I would consider generating waypoint graphs instead. They're easy to work with, they give optimal paths, and are generally fast enough for reasonably small environments.
The optimal path will be a series of line segments, and each vertex in the path will either be the origin, the destination, or a vertex of one of your obstacles. So although your environment isn't discreet, you only really need to consider this discreet set of vertices.
So, you can build a waypoint graph with a node for the origin, a node for the destination, and a node for each vertex of each obstacle. Two nodes should have an edge between them iff the line segment between the nodes does not intersect any obstacles. The weight of the edge should be the length of this line segment.
If you have dynamic obstacles, a new graph will need to be regenerated repeatedly. If this turns out to be too slow, a number of optimizations are possible, but the best approach depends on how many static vs dynamic obstacles you have and how often the dynamic ones move.

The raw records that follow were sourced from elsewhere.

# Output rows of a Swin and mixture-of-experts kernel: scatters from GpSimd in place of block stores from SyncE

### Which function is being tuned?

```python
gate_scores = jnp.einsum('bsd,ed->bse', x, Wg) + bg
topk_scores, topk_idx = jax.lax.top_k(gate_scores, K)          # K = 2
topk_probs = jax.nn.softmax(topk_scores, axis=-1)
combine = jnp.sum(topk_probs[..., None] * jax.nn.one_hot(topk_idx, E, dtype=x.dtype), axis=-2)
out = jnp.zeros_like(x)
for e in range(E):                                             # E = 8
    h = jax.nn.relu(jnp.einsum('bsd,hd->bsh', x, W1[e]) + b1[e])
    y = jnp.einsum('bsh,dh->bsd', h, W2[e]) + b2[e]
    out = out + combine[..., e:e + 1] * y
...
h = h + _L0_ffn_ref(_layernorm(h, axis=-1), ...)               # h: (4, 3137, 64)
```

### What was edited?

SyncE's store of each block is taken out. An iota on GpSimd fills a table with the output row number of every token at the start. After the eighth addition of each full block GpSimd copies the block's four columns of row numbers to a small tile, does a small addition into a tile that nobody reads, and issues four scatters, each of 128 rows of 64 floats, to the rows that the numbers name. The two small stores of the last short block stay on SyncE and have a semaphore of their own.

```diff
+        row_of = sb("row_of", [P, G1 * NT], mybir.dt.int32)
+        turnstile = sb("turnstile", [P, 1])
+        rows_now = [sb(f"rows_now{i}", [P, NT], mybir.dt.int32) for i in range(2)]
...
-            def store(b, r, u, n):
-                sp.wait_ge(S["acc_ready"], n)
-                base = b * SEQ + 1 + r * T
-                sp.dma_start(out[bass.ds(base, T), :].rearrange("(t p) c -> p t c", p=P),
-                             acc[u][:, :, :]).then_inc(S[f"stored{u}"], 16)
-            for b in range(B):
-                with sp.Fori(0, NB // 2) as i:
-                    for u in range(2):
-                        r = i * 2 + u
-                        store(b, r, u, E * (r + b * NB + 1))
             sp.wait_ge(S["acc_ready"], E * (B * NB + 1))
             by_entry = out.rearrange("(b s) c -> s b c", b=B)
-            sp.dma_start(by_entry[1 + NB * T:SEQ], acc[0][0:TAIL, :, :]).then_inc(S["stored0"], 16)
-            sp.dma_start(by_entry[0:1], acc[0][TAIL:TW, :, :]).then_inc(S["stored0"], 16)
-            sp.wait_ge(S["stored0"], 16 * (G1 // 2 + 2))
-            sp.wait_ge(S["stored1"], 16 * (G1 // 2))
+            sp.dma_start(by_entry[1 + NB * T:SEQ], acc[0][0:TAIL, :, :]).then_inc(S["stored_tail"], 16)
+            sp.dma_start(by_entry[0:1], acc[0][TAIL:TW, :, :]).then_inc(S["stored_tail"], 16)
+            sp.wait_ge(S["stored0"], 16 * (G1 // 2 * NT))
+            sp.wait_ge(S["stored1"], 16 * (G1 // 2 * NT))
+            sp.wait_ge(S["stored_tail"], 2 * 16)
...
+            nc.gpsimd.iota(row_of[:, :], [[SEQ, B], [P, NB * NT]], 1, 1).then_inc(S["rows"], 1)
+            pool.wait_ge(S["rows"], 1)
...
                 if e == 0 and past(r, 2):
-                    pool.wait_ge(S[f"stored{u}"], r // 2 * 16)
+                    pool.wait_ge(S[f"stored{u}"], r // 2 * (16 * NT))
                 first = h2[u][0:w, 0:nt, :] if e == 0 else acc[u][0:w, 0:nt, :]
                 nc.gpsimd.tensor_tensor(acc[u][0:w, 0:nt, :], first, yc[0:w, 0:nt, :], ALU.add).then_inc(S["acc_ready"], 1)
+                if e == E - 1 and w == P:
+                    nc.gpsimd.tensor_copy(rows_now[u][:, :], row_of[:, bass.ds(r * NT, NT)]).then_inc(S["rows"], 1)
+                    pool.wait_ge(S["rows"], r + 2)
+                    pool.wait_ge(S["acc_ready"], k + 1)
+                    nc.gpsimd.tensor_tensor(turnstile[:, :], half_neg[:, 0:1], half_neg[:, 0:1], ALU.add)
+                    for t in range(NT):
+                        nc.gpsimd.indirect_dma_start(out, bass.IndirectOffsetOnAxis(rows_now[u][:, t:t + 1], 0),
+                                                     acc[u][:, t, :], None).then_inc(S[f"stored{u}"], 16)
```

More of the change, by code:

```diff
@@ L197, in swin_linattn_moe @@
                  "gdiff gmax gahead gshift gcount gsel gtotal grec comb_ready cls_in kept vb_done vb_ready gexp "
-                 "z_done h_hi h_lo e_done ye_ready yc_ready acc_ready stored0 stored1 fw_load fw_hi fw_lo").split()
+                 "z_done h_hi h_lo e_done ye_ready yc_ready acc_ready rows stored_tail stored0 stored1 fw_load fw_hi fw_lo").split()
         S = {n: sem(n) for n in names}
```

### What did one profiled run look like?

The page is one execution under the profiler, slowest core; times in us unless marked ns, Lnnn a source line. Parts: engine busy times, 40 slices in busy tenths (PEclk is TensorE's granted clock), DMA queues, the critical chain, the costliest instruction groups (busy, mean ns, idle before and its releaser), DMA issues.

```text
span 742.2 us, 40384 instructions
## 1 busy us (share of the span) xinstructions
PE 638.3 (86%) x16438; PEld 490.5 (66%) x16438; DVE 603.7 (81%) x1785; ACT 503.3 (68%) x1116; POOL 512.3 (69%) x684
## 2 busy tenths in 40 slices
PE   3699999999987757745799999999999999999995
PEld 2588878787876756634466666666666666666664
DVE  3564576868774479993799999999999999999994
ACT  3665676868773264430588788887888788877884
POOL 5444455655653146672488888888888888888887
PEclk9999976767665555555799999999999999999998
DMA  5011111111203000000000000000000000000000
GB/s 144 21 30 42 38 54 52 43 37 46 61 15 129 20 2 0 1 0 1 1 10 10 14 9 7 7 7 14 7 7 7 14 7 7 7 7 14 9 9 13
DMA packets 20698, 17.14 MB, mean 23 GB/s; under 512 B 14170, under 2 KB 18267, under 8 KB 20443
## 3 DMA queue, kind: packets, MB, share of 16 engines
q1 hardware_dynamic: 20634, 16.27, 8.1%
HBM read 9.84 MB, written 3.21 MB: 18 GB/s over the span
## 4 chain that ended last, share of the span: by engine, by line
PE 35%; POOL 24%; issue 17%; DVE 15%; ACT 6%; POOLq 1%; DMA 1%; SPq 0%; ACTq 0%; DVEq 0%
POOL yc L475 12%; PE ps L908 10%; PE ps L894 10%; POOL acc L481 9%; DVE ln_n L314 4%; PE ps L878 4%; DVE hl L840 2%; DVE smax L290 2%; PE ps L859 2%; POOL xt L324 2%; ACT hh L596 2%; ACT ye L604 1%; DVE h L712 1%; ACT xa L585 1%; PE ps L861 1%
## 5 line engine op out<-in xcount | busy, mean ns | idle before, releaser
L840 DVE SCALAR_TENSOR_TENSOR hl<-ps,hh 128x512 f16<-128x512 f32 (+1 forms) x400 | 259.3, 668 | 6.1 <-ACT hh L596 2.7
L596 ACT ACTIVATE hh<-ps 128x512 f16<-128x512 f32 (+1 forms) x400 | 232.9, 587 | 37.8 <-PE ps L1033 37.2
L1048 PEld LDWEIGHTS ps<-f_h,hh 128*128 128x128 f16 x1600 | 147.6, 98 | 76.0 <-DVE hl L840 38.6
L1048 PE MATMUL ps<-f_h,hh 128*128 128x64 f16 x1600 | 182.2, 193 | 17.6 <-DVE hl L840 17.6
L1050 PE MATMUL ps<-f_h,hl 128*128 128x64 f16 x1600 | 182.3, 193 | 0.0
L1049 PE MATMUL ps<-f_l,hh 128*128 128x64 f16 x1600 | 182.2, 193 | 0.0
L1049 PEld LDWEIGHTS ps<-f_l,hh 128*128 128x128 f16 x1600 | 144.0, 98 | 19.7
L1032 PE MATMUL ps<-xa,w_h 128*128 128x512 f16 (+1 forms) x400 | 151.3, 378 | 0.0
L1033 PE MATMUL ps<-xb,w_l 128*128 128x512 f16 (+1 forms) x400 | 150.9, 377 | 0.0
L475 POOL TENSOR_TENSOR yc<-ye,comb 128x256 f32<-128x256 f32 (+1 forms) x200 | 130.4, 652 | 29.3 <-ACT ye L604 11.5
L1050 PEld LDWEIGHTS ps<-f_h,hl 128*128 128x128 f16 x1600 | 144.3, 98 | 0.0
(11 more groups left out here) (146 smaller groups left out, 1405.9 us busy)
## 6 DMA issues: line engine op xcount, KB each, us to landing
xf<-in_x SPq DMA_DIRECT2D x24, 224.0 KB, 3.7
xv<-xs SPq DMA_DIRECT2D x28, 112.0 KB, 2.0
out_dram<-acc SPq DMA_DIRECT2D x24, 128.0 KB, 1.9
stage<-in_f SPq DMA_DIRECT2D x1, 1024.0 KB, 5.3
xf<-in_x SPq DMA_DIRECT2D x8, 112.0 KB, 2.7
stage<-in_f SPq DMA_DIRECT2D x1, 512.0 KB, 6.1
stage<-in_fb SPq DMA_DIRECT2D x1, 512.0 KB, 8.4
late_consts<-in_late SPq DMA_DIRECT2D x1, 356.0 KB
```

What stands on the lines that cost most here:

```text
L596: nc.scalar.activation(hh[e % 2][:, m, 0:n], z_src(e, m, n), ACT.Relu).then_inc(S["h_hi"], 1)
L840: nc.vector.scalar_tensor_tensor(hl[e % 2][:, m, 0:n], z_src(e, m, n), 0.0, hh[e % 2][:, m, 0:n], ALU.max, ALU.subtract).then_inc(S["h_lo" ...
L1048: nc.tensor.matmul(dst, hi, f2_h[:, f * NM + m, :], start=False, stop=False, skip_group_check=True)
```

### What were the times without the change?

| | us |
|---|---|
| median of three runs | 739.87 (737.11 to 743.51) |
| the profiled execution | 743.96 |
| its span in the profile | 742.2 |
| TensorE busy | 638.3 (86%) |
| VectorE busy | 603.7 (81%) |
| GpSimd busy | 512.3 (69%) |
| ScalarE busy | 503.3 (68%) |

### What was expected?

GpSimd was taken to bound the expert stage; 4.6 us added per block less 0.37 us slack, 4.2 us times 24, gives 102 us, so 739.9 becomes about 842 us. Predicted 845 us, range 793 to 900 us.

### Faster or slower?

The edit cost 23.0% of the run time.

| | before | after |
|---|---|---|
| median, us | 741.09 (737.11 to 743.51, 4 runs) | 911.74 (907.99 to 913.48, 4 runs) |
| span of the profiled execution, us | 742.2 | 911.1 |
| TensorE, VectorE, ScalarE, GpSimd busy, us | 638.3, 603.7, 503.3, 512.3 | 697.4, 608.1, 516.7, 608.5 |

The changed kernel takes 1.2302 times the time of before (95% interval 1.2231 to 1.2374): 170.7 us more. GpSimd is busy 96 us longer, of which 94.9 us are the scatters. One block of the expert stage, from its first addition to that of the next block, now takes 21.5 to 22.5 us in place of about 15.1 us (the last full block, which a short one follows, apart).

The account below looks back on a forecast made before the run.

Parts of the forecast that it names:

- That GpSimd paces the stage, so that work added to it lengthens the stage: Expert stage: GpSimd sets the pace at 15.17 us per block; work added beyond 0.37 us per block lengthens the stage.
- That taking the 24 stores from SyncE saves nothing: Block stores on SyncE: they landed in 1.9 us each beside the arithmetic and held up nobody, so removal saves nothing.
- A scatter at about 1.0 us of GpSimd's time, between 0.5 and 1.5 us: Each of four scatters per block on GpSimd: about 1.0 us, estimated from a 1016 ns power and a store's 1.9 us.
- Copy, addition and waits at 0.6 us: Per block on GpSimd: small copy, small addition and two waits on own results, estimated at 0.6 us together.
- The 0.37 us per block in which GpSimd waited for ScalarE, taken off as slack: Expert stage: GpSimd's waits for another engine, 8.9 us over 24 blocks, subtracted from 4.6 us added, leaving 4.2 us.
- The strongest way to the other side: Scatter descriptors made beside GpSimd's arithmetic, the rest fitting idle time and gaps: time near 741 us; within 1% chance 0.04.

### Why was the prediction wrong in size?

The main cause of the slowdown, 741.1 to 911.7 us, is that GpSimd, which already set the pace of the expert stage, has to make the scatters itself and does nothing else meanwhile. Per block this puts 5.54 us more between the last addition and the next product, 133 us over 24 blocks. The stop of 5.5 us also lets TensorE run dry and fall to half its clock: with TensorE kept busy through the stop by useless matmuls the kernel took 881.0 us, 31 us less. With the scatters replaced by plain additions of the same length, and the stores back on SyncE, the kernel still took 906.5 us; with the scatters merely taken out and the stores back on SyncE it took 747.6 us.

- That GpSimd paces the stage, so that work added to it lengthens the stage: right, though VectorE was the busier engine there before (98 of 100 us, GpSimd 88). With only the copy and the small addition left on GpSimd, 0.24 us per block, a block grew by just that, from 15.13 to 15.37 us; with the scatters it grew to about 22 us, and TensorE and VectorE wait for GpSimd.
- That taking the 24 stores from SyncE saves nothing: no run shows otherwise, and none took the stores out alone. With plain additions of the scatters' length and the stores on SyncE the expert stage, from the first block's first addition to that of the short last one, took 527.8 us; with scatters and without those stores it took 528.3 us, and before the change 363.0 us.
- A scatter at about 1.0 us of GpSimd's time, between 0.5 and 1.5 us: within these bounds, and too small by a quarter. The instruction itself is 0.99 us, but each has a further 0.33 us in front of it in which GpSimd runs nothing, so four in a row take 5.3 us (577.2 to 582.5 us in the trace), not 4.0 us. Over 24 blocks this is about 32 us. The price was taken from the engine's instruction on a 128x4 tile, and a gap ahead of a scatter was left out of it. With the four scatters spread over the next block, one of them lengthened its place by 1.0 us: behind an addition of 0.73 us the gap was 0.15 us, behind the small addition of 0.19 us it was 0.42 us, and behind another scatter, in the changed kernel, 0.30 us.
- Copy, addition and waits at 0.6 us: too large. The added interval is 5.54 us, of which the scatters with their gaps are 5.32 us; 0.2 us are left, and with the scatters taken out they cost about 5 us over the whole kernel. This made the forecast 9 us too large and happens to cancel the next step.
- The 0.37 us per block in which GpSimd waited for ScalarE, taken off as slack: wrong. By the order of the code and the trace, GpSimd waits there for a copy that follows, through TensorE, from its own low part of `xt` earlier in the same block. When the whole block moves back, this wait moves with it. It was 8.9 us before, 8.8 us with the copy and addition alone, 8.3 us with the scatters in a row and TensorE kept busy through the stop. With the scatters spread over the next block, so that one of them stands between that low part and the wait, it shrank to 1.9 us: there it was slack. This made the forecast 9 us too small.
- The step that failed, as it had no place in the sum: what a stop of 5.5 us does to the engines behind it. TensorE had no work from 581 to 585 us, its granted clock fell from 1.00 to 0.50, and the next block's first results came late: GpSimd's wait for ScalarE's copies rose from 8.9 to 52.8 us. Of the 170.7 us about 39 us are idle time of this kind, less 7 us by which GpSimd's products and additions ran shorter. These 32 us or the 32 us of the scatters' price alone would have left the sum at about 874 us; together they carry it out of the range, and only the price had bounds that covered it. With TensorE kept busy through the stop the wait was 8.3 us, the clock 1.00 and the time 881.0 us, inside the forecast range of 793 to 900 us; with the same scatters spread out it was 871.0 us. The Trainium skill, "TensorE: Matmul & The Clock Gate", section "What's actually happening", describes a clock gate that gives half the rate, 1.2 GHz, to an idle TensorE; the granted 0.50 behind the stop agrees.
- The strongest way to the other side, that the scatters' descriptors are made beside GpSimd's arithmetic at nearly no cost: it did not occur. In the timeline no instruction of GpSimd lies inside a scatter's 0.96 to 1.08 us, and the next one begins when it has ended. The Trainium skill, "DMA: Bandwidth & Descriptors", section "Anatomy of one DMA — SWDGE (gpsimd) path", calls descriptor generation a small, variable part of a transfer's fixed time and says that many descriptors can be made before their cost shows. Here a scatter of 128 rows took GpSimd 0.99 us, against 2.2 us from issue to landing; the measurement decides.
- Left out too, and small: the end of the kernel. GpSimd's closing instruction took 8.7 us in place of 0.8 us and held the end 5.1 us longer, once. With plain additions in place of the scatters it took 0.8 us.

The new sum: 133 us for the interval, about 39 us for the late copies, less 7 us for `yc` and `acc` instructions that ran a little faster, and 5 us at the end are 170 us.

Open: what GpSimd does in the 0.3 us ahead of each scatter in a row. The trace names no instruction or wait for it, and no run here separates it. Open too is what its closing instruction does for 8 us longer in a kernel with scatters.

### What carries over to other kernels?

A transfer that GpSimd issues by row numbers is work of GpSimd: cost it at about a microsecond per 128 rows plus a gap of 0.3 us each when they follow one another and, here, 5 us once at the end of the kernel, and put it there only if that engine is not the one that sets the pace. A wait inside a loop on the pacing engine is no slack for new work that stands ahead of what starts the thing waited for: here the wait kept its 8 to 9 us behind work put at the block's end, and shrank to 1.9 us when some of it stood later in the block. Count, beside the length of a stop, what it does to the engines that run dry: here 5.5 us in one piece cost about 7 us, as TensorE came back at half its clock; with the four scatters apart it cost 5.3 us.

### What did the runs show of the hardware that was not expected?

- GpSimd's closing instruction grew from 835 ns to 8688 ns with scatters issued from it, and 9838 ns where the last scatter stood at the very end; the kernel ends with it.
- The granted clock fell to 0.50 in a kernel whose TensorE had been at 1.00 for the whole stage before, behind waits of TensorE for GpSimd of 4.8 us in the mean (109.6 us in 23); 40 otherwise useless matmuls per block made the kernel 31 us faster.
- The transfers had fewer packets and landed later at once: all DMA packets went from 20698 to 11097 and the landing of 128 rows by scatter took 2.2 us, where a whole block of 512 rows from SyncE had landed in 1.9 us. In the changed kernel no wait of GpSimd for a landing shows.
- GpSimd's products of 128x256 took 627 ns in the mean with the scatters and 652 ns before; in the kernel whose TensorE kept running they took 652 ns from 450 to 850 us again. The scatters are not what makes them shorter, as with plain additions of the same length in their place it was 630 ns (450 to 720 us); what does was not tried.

Once you have this graph, you can run any pathfinding algorithm on it. A* is an option - it's usually used with grids, but all it requires is a graph and a distance heuristic. Since each node in your graph has spacial coordinates associated with it, you can use the usual distance heuristics (e.g., Euclidean distance if you allow movement in any direction).
Note that I've assumed your agents can fit though arbitrarily small spaces. If that isn't the case, we need to offset waypoints away from obstacles based on the agents' size, and use rectangles instead of line segments when checking if two nodes are connected.